_Directions for this task_
Look through the listing below and report every line that contains "uses".

_Records_
* * * * * * * * *
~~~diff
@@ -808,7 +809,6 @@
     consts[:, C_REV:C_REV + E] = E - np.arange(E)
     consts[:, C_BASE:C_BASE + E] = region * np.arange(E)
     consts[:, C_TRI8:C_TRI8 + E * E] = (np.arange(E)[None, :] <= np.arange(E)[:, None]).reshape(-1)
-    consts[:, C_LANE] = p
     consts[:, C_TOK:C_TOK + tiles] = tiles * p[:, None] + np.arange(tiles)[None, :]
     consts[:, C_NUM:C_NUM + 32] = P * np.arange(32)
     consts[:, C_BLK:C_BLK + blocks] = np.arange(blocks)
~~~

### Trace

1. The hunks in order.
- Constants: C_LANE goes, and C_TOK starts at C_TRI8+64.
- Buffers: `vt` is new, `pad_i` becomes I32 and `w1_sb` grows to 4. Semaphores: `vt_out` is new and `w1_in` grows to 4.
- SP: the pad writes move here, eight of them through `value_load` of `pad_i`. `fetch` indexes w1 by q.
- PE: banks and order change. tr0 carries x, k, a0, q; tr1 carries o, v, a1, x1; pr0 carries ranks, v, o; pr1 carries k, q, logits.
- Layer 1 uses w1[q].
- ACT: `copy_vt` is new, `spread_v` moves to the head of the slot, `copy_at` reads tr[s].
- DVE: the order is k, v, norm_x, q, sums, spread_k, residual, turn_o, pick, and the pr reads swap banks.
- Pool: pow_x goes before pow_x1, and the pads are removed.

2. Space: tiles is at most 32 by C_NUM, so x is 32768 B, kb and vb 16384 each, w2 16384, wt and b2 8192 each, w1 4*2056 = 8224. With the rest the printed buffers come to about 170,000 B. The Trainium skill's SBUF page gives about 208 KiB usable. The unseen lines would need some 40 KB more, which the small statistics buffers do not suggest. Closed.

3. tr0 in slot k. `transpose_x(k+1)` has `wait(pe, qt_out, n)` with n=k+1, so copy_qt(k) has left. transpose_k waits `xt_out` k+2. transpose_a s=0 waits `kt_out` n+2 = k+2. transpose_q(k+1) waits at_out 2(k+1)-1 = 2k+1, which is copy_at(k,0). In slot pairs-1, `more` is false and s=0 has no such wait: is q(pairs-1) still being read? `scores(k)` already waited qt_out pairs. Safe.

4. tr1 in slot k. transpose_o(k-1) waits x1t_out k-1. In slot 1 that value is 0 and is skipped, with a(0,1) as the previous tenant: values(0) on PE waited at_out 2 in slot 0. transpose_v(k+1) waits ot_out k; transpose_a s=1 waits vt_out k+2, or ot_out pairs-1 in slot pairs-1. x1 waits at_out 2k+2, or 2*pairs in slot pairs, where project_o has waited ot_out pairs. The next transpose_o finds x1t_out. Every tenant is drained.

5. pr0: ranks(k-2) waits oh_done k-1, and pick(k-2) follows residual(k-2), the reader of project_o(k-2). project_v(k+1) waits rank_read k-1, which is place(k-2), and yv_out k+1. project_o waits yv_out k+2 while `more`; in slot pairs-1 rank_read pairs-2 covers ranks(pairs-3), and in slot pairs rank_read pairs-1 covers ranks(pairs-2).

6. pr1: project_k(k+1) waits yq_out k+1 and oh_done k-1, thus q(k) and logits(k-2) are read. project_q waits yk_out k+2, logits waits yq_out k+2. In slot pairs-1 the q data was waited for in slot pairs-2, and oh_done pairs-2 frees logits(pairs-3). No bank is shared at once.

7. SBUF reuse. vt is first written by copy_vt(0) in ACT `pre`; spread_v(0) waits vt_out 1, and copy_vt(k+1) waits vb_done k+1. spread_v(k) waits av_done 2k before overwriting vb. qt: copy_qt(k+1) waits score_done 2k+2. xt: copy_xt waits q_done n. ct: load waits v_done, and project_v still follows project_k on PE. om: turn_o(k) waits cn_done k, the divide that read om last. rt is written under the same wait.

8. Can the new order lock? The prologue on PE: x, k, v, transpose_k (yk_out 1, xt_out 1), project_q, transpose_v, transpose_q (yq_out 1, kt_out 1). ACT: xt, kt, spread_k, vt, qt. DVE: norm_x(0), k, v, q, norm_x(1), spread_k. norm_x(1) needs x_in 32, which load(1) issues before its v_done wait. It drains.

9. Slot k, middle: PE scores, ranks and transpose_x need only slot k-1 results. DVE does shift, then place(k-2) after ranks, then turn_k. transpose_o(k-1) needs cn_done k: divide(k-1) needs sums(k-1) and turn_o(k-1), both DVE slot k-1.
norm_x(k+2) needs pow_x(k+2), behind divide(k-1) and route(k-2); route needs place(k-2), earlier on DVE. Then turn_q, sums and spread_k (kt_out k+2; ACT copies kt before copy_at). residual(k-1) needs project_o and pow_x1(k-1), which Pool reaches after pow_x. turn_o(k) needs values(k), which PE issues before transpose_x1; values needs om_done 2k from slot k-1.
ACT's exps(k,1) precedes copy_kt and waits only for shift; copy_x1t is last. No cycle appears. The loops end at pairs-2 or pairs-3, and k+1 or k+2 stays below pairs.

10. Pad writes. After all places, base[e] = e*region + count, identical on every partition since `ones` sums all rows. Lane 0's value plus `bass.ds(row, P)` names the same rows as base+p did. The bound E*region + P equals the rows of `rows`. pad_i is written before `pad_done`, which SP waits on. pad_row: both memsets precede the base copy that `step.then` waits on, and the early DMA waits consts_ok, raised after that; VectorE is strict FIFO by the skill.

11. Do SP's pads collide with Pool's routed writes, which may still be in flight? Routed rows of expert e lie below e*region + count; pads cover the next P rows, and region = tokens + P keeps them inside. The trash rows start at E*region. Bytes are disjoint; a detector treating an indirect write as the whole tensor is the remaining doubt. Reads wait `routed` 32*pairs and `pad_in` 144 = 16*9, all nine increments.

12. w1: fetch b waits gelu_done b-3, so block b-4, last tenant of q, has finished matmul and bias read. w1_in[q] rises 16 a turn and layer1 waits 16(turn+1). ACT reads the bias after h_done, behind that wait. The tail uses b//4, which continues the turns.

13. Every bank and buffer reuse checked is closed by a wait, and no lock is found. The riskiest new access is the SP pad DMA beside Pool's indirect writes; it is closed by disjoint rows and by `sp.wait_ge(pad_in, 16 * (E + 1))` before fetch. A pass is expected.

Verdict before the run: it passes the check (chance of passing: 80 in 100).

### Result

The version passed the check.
* * * * * * * * *
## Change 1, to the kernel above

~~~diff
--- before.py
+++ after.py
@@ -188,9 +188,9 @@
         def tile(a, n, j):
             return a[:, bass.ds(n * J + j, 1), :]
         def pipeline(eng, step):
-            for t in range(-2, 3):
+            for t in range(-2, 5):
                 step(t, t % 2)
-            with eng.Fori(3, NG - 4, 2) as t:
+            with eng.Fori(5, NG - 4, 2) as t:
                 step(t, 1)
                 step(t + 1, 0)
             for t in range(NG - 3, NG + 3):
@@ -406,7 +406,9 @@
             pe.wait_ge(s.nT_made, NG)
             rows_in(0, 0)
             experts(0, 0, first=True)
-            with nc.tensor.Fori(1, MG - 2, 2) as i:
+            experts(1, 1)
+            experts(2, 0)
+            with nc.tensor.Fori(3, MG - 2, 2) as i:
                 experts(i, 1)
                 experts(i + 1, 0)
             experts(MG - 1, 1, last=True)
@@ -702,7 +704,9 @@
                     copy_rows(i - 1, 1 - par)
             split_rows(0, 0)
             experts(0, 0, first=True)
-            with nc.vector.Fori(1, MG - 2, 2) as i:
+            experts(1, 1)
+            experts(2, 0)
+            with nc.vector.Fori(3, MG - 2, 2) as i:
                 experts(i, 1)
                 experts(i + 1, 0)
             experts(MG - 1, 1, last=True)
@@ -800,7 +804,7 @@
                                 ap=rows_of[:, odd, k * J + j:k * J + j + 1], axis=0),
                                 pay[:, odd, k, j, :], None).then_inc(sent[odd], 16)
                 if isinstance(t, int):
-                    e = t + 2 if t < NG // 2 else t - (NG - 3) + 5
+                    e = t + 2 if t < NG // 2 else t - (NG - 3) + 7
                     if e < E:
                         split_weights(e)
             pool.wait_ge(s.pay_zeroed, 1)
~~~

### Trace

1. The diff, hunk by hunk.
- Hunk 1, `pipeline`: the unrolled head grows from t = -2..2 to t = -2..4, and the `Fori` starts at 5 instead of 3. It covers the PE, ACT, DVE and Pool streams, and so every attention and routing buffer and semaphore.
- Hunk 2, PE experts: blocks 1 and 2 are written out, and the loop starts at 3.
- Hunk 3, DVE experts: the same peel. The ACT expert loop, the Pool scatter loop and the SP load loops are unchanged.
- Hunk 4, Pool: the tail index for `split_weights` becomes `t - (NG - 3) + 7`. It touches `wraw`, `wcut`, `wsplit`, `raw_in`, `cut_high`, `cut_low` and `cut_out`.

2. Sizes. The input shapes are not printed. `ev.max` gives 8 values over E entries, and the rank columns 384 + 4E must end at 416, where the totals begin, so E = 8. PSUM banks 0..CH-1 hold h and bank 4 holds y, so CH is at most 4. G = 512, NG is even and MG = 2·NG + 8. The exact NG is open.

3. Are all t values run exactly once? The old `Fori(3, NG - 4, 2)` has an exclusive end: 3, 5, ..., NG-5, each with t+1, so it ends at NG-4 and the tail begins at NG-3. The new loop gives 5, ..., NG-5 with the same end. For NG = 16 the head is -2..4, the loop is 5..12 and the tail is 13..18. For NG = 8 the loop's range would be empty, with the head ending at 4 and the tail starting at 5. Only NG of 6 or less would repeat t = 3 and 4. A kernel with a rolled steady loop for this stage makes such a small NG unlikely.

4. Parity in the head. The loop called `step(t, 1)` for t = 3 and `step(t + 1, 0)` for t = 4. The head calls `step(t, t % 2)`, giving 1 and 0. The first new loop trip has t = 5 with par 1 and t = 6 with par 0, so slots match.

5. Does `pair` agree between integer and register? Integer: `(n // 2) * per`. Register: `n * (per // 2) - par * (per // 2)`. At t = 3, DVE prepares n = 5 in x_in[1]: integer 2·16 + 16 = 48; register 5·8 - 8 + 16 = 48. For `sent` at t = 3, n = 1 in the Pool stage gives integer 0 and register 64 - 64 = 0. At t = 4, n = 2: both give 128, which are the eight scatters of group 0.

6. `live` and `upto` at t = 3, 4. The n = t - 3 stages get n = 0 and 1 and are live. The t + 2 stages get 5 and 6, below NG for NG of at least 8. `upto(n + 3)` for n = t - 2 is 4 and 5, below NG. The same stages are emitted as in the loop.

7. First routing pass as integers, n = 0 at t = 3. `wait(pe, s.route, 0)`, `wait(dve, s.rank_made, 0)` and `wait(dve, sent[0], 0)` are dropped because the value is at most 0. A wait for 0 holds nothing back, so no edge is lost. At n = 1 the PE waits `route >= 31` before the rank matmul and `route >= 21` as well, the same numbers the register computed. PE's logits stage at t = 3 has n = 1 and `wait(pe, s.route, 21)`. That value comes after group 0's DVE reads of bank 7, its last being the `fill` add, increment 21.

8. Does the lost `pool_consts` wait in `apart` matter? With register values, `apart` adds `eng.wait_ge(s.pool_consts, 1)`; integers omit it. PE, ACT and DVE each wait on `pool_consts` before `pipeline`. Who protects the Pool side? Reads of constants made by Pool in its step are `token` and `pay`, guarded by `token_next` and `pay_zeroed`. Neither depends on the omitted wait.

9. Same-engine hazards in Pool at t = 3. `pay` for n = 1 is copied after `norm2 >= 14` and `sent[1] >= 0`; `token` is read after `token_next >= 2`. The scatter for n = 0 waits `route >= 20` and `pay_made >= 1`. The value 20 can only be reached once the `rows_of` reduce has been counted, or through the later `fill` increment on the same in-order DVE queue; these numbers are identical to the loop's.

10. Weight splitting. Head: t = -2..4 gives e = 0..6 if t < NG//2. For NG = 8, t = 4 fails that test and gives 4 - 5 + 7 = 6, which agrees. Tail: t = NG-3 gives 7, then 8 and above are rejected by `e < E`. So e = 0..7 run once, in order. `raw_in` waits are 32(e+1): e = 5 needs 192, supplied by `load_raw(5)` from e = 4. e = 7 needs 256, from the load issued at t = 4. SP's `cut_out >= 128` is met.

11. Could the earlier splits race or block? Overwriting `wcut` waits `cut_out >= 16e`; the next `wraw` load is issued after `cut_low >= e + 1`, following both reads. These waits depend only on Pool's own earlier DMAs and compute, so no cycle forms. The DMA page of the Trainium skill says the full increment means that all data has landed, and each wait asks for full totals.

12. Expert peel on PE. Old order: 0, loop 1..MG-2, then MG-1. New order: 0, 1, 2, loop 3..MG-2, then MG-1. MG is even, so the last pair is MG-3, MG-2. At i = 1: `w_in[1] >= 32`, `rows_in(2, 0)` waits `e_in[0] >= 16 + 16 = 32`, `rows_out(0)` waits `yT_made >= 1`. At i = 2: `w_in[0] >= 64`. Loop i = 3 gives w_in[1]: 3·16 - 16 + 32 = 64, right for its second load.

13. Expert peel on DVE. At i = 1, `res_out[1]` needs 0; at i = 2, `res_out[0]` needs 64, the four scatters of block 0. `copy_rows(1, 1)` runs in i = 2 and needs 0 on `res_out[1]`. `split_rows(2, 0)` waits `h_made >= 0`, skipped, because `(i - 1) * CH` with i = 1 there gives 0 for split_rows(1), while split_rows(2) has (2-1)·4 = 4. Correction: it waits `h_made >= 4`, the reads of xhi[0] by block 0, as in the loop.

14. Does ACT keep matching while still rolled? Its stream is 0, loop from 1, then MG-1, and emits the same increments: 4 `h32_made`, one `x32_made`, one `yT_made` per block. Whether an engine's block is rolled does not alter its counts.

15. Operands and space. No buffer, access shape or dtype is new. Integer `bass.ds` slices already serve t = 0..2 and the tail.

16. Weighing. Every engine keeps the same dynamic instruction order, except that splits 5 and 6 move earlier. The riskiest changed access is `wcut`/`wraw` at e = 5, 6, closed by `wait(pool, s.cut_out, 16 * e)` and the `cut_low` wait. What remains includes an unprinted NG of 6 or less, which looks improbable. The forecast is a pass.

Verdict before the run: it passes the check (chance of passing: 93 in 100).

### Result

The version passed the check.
* * * * * * * * *
_Finished task_
- Layer 1 uses w1[q].
12. w1: fetch b waits gelu_done b-3, so block b-4, last tenant of q, has finished matmul and bias read. w1_in[q] rises 16 a turn and layer1 waits 16(turn+1). ACT reads the bias after h_done, behind that wait. The tail uses b//4, which continues the turns.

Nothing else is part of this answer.